2) Greg Egan’s Quarantine. It’s an sf mystery and this is the big reveal, so I’m putting the concept in spoilers.

One day we wake up to find the whole solar system surrounded by a mirror-like sphere–NO visible light gets out, it’s a perfect reflective surface (he handwaves away heat issues, stuff like that). So we can’t see anything beyond, say, the Oort cloud.

Remember Schrodinger’s cat? The idea that until you open the box, the cat is “smeared” across all possible outcomes between alive and dead? Turns out, that of all the races in the universe, we’re the only ones who don’t live that way–every other individual in every other race across the galaxy lives smeared across all possible outcomes. Or they did, until we came along. When we look at them, we “open Schrodinger’s box” and nail them to one existance…killing billions of varients. And our telescopes are getting better…

They put up the mirror to stop us from unwitting galactic genocide.

Which blew me away.

Weirdly, I don’t remember the actual story all that much–a detective searching for a missing girl or something–but the concept has stuck with me for years.

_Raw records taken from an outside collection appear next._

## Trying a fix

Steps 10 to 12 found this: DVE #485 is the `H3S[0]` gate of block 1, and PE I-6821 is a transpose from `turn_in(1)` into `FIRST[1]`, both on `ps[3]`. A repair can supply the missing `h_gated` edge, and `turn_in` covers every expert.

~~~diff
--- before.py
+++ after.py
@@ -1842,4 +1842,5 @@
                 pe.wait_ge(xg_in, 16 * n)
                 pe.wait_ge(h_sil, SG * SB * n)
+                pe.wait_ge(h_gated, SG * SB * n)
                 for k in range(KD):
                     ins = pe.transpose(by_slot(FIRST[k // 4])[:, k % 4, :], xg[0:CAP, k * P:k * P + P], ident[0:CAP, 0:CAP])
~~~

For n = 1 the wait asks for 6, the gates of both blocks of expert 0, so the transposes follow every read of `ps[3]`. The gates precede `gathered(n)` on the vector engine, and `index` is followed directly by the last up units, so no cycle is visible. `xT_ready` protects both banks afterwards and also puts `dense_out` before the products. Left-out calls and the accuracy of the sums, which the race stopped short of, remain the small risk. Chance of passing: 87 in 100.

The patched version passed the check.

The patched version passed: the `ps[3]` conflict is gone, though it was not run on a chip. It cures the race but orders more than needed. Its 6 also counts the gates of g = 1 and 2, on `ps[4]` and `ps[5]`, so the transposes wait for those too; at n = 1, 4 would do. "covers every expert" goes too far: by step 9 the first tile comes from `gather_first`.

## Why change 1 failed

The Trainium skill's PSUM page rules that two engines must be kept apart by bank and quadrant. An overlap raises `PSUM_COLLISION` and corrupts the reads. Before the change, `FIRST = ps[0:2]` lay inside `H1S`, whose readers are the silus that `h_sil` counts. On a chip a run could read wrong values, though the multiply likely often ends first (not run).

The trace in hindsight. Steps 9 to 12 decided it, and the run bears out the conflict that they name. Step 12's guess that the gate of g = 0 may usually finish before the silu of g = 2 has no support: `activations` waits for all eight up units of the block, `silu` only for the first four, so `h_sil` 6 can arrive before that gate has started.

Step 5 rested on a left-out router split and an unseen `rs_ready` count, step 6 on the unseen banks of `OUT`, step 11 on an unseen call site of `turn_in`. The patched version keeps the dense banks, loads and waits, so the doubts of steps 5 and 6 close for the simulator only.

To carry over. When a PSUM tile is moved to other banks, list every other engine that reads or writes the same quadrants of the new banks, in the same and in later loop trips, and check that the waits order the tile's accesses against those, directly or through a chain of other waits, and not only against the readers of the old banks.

Reminds me of a sf short story I once read in which astronauts from Earth reach another habitable world and are sitting around a campfire. A humanoid alien shows up out of the dark, surprising them. It sits down and begins talking in a friendly way to them. It explains [spoiler]that the galaxy was once ruled by a terribly cruel, dictatorial master race. After millenia, the other races were able to overthrow their tyranny and hunt down virtually all of them. Some members of the master race went into hiding, though, in remote star systems. From time to time, having long forgotten their lineage, they relearn starflight and emerge back into the galaxy… and it just happened again. As the Earth astronauts realize what this means, the alien kills them all, and checks their ship’s computer to learn their point of origin.

Brrrr.[/spoiler]

Not really mumbo-jmbo, but standard sci-fi monster movie stuff. After the Army has killed the monsters that have ravaged the country, the white coated scientist usually says something like: “maybe mankind is not ready for contact with superior races from the stars”…or something like that.:o

Either Alan Dean Foster borrowed that idea from the story you list or vice versa. Except for the downer ending, it’s almost exactly the same as Foster’s “With Friends Like These…”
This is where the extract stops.